A viscosity of the granulation solution is not particularly limited, but is preferably 0.5 to 20,000 mPa, and more preferably 1 to 10,000 mPa. When a viscosity of the granulation solution is 0.5 mPa or more, the viscosity is preferable because it is easy to maintain the shape when the droplet of the ejected granulation solution is put into the fluidized bed. When the viscosity of the granulation solution is 20,000 mPa or less, productivity is preferably excellent.

(Ejection of Granulation Solution)

The granulation solution is preferably ejected intermittently by a predetermined amount. At this time, the ejected granulation solution has a droplet shape. The ejection of the granulation solution can be performed by, for example, a liquid agent quantitative discharge device including a discharge nozzle.

The ejection amount per one time of the granulation solution can be usually controlled by the nozzle diameter and the discharge pressure of the discharge nozzle of the liquid agent quantitative discharge device. It is noted that the average particle diameter of the core particles can be controlled by adjusting the ejection amount of the granulation solution.

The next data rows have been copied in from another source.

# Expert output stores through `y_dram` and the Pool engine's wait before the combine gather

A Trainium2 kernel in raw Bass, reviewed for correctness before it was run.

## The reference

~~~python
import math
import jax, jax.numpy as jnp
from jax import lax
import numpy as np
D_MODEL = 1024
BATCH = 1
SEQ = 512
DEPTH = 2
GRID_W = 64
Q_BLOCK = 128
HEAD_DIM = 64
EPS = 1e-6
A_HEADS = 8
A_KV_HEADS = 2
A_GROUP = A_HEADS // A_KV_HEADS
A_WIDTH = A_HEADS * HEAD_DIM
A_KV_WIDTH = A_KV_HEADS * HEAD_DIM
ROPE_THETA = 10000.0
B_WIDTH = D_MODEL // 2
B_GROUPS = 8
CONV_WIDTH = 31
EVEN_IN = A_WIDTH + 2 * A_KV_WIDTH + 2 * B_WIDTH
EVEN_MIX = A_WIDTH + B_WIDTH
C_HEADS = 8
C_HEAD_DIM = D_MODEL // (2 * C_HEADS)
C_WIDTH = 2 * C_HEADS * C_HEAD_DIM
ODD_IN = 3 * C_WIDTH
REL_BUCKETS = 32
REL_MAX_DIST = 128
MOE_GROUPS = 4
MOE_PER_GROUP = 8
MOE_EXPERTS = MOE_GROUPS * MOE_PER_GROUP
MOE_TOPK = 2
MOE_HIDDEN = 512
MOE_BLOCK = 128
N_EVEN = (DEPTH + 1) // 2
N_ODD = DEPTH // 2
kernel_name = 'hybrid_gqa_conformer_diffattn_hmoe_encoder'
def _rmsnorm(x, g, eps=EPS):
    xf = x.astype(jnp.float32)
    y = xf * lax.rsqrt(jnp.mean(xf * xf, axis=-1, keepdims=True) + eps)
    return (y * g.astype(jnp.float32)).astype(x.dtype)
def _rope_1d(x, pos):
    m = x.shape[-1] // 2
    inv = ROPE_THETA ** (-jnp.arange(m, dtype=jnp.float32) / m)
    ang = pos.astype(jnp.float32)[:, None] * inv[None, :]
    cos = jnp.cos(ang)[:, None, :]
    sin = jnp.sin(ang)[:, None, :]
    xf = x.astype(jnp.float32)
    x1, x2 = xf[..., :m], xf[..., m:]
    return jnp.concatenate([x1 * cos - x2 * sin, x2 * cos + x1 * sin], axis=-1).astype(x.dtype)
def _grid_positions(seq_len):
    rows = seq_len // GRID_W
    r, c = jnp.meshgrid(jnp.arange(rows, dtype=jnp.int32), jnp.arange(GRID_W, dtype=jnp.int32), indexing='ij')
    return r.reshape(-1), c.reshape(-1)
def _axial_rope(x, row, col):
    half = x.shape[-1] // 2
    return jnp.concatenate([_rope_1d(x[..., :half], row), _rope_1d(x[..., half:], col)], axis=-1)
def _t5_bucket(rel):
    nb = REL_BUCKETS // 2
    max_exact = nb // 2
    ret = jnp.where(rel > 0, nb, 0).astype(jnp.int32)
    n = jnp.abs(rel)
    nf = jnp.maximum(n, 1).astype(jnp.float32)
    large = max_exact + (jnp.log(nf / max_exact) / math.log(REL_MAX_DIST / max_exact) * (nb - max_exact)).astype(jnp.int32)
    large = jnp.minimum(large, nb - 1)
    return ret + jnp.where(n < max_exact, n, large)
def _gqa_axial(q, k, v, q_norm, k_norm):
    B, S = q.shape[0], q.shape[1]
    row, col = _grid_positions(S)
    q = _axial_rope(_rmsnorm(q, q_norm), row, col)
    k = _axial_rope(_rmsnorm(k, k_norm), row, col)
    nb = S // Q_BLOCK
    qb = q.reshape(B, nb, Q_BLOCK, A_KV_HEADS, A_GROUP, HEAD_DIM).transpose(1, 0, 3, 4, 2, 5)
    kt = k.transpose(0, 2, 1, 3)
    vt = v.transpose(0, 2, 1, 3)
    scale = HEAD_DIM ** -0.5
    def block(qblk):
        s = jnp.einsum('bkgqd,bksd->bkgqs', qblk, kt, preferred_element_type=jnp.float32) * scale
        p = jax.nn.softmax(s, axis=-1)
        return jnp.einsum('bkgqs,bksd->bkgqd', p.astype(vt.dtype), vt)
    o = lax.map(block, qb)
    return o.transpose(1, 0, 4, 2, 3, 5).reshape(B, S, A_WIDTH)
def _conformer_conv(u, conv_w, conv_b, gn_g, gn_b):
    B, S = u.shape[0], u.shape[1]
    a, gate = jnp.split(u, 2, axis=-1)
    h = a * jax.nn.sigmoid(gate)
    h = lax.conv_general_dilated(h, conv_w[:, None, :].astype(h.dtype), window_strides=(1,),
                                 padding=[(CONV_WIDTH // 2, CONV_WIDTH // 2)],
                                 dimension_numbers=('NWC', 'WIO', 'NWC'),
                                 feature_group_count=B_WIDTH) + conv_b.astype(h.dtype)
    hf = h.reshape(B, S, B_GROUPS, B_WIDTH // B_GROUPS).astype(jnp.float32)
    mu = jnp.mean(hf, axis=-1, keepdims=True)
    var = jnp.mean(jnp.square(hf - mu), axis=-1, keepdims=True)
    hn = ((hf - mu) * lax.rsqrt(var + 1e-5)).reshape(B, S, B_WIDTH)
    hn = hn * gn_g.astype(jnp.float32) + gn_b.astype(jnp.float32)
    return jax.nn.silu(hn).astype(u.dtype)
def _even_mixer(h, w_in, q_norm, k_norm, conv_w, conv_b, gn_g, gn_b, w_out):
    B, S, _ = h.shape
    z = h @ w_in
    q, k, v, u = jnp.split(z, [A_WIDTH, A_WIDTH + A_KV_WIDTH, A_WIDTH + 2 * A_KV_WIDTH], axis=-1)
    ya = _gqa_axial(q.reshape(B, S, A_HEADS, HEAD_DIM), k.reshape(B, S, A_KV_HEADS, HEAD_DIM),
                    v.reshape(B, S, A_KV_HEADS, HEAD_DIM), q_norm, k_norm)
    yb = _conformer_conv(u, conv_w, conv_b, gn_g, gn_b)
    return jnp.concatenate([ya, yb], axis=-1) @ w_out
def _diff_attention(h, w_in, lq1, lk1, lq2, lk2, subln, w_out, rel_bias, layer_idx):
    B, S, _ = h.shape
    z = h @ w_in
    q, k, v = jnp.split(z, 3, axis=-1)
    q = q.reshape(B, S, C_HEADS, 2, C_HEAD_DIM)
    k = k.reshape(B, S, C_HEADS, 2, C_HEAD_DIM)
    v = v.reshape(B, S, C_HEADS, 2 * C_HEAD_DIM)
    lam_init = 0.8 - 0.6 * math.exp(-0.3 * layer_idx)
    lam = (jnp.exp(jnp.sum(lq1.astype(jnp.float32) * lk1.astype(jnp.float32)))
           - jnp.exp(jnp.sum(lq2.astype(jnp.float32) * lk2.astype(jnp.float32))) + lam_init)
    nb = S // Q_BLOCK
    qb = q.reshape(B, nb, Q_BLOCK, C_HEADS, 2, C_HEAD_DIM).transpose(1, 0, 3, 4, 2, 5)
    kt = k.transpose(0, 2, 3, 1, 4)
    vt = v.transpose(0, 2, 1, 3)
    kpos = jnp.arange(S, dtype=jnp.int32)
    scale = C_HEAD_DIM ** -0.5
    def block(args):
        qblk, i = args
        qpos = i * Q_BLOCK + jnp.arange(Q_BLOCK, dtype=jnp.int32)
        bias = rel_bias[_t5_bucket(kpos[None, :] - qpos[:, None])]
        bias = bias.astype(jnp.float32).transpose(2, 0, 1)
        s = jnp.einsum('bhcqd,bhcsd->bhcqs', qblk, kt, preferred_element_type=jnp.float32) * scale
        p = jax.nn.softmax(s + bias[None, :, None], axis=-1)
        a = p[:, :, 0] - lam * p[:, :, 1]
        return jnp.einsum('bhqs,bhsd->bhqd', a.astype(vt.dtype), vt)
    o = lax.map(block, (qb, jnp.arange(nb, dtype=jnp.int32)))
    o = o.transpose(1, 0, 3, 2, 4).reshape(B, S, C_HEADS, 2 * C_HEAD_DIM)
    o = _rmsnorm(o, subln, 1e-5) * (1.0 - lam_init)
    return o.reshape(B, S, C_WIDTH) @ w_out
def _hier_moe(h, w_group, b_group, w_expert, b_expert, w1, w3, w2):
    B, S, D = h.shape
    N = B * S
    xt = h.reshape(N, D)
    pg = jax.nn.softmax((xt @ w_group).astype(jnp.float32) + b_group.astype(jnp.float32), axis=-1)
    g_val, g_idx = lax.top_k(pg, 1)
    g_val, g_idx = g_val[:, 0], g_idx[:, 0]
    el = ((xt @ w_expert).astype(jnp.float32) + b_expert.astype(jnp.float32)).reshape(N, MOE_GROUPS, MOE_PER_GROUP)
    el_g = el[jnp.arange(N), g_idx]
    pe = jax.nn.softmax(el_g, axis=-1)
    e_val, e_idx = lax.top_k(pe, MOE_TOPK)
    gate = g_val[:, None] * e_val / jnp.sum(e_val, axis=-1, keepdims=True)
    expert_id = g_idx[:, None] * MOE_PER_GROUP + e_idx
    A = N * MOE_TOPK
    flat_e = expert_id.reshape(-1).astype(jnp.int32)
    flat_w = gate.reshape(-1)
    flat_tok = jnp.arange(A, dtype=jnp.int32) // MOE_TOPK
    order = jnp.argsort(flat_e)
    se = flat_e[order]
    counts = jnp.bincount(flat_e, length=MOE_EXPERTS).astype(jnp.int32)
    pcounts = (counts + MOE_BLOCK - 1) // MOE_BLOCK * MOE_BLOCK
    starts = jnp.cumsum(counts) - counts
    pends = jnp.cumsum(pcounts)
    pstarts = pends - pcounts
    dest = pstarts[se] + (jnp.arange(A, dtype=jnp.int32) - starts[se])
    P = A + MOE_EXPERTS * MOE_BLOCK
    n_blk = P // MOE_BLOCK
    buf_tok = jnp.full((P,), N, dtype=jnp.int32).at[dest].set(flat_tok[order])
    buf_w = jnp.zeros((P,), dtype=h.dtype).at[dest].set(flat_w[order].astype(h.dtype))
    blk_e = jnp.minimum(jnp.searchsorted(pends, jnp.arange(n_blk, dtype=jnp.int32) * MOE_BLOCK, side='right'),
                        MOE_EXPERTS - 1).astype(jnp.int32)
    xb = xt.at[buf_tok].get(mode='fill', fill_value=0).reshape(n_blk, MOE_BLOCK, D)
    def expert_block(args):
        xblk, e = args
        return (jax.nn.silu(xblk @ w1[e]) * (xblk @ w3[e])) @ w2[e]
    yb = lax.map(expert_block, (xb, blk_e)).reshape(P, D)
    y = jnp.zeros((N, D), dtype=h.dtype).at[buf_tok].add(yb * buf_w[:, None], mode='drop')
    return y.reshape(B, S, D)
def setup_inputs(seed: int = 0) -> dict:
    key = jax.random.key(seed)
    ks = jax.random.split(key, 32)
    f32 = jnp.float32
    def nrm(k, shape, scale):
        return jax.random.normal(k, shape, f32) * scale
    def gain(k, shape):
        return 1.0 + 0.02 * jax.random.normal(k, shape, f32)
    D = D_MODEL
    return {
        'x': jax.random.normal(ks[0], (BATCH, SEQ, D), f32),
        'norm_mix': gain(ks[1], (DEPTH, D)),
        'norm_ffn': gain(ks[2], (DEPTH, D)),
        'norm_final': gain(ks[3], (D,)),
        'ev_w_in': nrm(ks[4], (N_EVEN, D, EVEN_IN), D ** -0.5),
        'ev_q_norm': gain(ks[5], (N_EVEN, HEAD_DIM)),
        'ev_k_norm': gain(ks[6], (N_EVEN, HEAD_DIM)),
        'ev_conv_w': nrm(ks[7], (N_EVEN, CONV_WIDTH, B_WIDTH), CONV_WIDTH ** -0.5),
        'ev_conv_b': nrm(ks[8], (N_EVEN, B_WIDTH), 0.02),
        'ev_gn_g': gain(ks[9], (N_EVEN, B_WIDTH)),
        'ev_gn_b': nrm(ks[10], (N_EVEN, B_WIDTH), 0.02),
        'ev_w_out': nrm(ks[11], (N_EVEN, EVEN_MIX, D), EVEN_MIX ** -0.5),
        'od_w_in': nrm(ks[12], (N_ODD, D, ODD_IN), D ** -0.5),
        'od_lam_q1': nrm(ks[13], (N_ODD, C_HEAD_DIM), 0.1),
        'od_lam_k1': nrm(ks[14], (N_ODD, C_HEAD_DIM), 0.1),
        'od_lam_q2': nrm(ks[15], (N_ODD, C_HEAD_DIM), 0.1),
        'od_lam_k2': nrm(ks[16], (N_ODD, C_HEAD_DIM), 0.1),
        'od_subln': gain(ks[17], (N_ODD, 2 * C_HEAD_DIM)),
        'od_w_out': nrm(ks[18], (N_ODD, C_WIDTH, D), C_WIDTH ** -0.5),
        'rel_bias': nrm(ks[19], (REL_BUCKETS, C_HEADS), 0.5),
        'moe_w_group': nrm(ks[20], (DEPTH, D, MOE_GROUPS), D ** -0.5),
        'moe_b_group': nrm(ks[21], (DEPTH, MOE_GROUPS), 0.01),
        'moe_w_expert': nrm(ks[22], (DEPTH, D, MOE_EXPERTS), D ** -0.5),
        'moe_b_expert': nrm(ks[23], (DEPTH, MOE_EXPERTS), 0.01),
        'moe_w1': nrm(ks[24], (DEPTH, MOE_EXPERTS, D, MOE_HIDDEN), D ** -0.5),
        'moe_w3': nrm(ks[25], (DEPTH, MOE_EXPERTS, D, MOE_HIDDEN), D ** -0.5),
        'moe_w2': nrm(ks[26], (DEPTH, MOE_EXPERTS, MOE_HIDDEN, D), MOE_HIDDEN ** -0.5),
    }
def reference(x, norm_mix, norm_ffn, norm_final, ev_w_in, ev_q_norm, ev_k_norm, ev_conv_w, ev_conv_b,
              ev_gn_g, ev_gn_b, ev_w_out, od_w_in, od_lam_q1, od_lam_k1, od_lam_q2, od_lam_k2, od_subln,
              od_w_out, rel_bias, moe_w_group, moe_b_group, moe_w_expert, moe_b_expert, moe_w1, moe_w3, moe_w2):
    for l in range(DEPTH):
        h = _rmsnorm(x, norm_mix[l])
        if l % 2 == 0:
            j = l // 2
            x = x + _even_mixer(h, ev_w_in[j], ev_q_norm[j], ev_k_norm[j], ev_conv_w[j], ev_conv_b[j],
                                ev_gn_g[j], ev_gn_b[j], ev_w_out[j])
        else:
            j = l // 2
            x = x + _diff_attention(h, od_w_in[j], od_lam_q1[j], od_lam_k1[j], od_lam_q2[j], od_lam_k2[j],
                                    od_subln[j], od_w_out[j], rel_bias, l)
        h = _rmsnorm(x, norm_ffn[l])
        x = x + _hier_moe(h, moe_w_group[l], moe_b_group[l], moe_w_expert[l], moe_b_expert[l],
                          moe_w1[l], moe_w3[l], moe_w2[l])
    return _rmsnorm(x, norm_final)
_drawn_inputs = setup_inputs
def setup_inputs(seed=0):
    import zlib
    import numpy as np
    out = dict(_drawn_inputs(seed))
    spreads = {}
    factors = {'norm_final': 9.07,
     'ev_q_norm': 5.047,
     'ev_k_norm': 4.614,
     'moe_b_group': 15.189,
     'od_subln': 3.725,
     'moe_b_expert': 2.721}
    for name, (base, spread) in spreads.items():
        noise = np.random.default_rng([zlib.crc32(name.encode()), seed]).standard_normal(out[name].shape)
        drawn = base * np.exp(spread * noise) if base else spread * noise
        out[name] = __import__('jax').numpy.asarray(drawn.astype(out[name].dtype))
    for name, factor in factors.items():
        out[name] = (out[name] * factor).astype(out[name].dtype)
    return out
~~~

A nozzle diameter of the discharge nozzle is not particularly limited, but is preferably 0.1 to 1.0 mm, and more preferably 0.2 to 0.5 mm. When a nozzle diameter of the discharge nozzle is 0.1 mm or more, the nozzle diameter is preferable from the viewpoint of being able to discharge even a highly viscous granulation solution, excellent productivity, and the like. On the other hand, when the nozzle diameter of the discharge nozzle is 1.0 mm or less, the shape of the droplet can be preferably maintained when the solution droplet comes into contact with the fluidized bed.

A discharge pressure is not particularly limited, but is preferably 0.1 to 5.0 MPa, and more preferably 0.1 to 2.0 MPa. When a discharge pressure is 0.1 MPa or more, the discharge pressure is preferable from the viewpoint of being able to discharge even a highly viscous granulation solution, excellent productivity, and the like. On the other hand, when the discharge pressure is 5.0 MPa or less, the shape of the droplet can be preferably maintained when the solution droplet comes into contact with the fluidized bed.

The time (intermittent time) of an ejection interval of the granulation solution is usually controlled by the number of times of intermittent ejection of the liquid agent quantitative discharge device. The number of times of intermittent ejection is not particularly limited, but is preferably 500 to 50,000 rpm, and more preferably 1000 to 20,000 rpm. When the number of times of intermittent ejection is 500 rpm or more, productivity can be preferably enhanced. On the other hand, when the number of times of intermittent ejection is 50,000 rpm or less, heat generation of the device due to friction can be preferably suppressed. It is noted that, in the present specification, the term “the number of times of intermittent ejection” means the number of times of ejection per minute.

(Input to Fluidized Bed)

A droplet of the ejected granulation solution is introduced into a fluidized bed. Coating particles are accommodated in the fluidized bed, and the coating particles adhere to the surface of the droplet as the droplet comes into contact with the coating particles in the fluidized bed. Subsequently, the attached coating particles absorb the component (thickener, solvent, or the like) in the droplet, so that the fluidity of the droplet is reduced to form core particles. In addition, the coating particles attached to the core particle form a layer structure, thereby forming a coating particle layer. Thus, a pharmaceutical composition can be produced. It is noted that the coating particle is as described above.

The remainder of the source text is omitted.